Etay smiled at her, sunny and unperturbed. "From the podder I'm fucking, yes."

Elienne stuffed the unlit cigarette and lighter in her pocket. "And didn't anybody ever tell you not to wade without your waterproofs?"

"Mmm, well," Etay said, turning the orange slowly between his hands. "Everybody knows pod pilots can't be natural parents."

"So you just assumed..." Words failed her for a moment, and then returned in a string of obscenities that turned heads even in the squadroom.

Etay didn't try to interrupt, peeling the skin from the orange as Elienne gave him the full force of her opinion of his intelligence, parenthood, upbringing and general character. By the time she'd run down into fuming silence, he had a neat pile of peel on the edge of her desk and a heap of translucent crescents in the palm of one pale, long-fingered hand.  He offered one to her, the sweet, sharp scent stirring some dim image in Elienne's mind, a feeling like memory but one that connected to no place or time she'd ever known.  She took the fruit without conscious thought, a broken fingernail ripping the thin membrane and sending a trickle of juice running down her wrist.

"I assumed, oui," Etay said as Elienne stuffed the piece of orange in her mouth and licked the last trace of juice from her hand before it could disappear up her shirtsleeve. "I know.
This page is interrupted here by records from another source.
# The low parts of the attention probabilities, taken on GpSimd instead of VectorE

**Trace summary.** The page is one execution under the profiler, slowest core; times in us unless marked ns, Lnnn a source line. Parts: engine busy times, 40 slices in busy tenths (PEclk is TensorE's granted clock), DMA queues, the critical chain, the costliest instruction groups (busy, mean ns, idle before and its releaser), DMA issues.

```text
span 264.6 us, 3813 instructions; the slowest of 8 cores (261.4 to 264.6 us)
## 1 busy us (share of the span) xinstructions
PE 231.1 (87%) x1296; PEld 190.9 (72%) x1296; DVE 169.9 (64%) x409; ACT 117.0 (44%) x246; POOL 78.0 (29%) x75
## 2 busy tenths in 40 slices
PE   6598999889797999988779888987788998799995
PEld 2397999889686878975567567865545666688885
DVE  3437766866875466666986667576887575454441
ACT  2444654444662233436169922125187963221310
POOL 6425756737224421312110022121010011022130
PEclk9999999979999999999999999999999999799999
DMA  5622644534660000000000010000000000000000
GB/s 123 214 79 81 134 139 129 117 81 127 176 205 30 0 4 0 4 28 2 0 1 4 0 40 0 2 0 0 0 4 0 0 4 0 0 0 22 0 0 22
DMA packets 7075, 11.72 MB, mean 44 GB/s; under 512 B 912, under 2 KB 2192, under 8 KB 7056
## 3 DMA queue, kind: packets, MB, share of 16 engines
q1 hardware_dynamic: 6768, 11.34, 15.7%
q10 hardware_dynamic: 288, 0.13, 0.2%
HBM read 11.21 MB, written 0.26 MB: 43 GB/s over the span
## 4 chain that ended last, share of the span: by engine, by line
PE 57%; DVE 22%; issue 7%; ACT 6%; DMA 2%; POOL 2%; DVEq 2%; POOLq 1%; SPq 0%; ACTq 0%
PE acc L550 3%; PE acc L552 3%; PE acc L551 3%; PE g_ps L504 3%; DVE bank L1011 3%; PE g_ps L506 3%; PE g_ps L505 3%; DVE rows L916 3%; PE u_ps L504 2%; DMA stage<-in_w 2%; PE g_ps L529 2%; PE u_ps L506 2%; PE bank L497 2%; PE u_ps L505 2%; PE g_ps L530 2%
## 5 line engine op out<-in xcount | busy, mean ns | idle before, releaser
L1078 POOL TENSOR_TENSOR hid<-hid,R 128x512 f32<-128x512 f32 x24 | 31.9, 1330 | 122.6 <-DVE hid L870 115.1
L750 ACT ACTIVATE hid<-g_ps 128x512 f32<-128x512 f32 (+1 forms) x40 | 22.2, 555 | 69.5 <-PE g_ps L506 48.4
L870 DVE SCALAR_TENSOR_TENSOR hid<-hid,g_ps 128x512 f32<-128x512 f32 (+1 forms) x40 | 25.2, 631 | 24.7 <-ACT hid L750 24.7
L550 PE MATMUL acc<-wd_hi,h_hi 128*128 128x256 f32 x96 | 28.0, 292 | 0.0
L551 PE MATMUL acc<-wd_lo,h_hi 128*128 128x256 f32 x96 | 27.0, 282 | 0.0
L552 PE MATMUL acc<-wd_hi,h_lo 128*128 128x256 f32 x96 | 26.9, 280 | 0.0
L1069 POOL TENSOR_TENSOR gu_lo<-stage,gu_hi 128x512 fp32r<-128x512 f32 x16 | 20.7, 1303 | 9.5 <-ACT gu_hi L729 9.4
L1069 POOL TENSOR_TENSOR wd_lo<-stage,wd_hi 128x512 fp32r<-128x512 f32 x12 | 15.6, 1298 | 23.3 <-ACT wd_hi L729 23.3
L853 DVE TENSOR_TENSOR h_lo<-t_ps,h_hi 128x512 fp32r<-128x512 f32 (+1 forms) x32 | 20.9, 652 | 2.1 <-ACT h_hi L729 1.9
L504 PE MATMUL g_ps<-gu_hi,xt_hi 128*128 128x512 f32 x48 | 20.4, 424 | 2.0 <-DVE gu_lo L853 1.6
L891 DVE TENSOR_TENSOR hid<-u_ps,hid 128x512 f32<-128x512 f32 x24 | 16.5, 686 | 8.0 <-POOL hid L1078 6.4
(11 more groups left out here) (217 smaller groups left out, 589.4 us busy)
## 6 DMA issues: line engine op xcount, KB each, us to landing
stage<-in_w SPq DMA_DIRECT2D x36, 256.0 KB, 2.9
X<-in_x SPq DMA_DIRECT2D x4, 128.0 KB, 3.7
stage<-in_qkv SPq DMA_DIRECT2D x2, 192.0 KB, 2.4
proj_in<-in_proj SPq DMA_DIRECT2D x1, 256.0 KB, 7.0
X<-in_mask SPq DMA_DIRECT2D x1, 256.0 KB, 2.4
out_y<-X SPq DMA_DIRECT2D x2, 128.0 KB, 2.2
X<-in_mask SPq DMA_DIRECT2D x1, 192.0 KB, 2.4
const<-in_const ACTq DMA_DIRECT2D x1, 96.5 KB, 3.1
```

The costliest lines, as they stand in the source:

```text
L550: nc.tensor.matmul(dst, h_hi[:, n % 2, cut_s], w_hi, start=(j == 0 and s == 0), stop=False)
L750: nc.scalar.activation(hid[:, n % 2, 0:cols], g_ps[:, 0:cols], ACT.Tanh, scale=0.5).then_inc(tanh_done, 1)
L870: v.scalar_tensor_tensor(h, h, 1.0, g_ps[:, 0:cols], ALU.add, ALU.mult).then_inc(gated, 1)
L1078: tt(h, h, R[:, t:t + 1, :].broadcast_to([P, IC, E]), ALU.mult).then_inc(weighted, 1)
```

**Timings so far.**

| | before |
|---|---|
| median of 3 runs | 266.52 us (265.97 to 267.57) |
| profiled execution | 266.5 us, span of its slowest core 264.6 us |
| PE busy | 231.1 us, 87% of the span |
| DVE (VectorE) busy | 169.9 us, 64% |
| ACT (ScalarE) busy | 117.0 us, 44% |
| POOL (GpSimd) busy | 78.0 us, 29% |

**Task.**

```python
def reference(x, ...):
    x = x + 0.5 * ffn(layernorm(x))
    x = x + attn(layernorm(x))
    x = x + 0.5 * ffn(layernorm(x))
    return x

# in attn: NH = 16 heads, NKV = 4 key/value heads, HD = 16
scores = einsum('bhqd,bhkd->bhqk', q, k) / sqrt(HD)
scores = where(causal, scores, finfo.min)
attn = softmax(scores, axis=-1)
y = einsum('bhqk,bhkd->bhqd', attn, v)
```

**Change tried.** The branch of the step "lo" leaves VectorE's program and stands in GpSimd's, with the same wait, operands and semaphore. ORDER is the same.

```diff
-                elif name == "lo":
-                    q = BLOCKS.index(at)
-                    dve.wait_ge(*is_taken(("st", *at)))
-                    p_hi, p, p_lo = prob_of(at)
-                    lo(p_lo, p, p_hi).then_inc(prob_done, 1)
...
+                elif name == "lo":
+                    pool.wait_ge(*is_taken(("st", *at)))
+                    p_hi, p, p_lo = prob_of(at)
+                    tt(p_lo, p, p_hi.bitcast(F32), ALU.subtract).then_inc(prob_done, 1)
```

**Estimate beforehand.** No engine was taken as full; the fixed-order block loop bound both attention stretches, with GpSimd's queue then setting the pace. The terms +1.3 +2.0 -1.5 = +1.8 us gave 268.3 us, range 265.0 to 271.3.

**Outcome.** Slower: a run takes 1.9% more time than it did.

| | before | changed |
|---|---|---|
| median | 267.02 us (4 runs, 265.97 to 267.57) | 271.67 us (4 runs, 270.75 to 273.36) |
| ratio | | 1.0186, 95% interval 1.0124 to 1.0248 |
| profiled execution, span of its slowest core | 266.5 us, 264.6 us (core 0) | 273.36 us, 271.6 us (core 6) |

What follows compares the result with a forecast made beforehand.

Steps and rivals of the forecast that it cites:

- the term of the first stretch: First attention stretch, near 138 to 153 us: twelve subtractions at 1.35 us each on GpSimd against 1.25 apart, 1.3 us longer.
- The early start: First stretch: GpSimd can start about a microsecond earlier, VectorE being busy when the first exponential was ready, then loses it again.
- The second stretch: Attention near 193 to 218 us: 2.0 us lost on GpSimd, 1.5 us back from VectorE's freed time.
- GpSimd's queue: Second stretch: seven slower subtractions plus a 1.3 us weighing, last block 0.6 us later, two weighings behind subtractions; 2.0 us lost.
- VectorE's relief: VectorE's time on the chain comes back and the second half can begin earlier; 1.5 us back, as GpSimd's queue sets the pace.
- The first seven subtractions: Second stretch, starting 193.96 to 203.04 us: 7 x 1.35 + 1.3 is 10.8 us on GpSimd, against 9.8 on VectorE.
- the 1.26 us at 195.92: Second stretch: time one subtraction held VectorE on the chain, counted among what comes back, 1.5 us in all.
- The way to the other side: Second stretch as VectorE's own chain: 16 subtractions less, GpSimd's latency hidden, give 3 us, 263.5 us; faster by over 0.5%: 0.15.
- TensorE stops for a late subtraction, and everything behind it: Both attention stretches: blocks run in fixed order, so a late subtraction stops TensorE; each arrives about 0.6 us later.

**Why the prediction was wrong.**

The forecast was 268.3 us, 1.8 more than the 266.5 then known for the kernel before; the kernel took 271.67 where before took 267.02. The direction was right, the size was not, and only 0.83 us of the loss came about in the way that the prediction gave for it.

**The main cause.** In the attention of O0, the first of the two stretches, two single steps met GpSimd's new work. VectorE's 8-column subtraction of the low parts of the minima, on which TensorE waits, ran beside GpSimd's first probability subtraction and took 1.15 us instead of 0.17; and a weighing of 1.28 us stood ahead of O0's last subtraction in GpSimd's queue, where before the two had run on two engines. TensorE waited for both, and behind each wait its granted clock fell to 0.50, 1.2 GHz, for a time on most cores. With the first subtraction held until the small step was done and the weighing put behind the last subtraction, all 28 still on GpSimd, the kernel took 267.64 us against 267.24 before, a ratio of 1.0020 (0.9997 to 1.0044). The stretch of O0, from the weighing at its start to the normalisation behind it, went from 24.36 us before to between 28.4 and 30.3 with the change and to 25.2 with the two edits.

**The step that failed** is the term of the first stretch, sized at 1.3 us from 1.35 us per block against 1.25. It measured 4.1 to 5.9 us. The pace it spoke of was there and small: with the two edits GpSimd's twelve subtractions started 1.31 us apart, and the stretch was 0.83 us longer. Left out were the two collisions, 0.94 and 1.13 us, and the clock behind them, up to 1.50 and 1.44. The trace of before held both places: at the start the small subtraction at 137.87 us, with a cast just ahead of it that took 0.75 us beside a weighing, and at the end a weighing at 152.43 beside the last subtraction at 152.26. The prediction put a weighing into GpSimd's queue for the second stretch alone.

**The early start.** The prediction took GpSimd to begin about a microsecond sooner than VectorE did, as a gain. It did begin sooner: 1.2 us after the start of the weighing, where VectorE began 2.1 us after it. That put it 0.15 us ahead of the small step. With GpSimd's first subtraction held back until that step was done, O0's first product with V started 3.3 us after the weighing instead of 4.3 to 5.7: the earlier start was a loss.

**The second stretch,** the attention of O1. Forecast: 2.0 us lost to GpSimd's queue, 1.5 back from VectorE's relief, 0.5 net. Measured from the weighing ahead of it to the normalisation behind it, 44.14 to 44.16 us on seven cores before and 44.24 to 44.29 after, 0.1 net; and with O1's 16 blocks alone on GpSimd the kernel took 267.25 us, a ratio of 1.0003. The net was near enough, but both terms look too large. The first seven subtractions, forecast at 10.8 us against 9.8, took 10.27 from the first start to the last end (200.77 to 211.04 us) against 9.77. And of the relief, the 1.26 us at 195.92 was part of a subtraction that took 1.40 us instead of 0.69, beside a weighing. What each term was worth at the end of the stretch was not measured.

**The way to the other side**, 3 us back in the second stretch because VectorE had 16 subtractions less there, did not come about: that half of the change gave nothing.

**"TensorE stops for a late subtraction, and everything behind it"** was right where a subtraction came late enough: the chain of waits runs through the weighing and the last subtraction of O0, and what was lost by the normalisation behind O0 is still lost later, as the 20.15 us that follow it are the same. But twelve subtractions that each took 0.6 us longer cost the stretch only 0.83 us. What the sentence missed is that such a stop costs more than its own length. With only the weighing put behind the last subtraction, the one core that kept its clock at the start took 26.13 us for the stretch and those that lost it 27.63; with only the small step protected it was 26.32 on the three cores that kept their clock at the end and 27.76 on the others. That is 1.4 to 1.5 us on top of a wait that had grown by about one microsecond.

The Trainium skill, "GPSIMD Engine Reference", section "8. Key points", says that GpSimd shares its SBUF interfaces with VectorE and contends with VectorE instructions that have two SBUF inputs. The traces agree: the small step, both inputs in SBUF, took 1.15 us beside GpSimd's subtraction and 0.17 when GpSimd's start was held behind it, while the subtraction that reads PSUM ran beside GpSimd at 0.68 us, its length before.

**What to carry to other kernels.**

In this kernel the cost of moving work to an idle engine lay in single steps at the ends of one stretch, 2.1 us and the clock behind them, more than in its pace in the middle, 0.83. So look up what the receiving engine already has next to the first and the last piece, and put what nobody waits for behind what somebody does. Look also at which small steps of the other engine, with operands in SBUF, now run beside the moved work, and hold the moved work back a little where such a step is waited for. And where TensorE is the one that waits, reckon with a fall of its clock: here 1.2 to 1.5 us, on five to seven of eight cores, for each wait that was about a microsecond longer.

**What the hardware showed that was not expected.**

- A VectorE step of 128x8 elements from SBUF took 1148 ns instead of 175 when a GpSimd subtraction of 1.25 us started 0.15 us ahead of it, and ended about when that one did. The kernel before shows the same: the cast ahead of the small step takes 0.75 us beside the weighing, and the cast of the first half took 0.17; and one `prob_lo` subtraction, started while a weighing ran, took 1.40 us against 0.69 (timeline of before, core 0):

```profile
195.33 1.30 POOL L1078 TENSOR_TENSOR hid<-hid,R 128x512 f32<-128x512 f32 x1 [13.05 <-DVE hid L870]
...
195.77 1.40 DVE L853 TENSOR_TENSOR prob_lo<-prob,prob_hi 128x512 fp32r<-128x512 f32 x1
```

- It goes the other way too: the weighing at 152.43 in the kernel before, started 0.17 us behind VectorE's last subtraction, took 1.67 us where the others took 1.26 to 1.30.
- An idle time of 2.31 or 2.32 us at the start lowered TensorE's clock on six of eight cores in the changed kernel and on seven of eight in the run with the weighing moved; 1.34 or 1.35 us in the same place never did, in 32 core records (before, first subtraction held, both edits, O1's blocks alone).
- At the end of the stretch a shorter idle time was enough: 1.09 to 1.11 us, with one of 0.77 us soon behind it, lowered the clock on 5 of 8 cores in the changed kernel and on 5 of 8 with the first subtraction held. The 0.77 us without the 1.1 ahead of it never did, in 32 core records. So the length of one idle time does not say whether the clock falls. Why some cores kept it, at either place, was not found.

When you assume you make an 'ass' out of 'u' and - "

Elienne cut him off. "You made an ass out of you, farmboy, leave me the fuck out of it.  I wouldn't fuck a podder with my worst enemy's dick, let alone get her en cloque. And you think she was assuming she wouldn't end up avec un polichinel dans le tirrior?"

That got her another sunny smile. "Do you think it's a plan to sue me for child support?"

She snorted. "Be serious." Even with the worst will in the world it was hard to see how a capsuleer could be out for Charlie's money. He makes less than I do, for Fortune's sake, and I make two fifths of one tenth of fuck-all.

Charlie ate another crescent of orange. "I am serious," he said. "I'm serious about everything. You know that."

"Yeah, everything and nothing," Elienne said. "Charlie. This has gone far enough.  She's a podder."

"She is a podder, yes," he conceded. "And she's going to be the mother of my child."

"Mother?" Elienne closed her eyes, decided The Super can go fuck himself, and fumbled the now-crumpled cigarette out of her pocket. "Look, farmboy.  Whatever the fuck a podder turns into when it reproduces, it isn't a mother. A mother is a human thing, it's ... " She lit the cigarette and burned it a quarter down with one ferocious draw. "Take it from me. I've had three. Stretch-marks and hemorrhoids and tit-rot and all the rest of it. Waking up at one in the morning, and again at two thirty, and again at four, all of you hurting like poison from how tired you are, and still loving that little, screaming, stinking creature more than you ever knew there was love in you, even while you want to put a pillow over its face so you can get some sleep. Human, all of it, hard and ugly as it is. That's not something that belongs in a podder's world."  She ashed the cigarette into Etay's pile of orange peel and drew on it again. "You've been fooling yourself that this podder feels for you like you feel for her, and now tu l'as mise en cloque and you're talking about the  mother of your child but Charlie, she's a fucking starship, not a mother, and whatever comes out of her in nine month's time - "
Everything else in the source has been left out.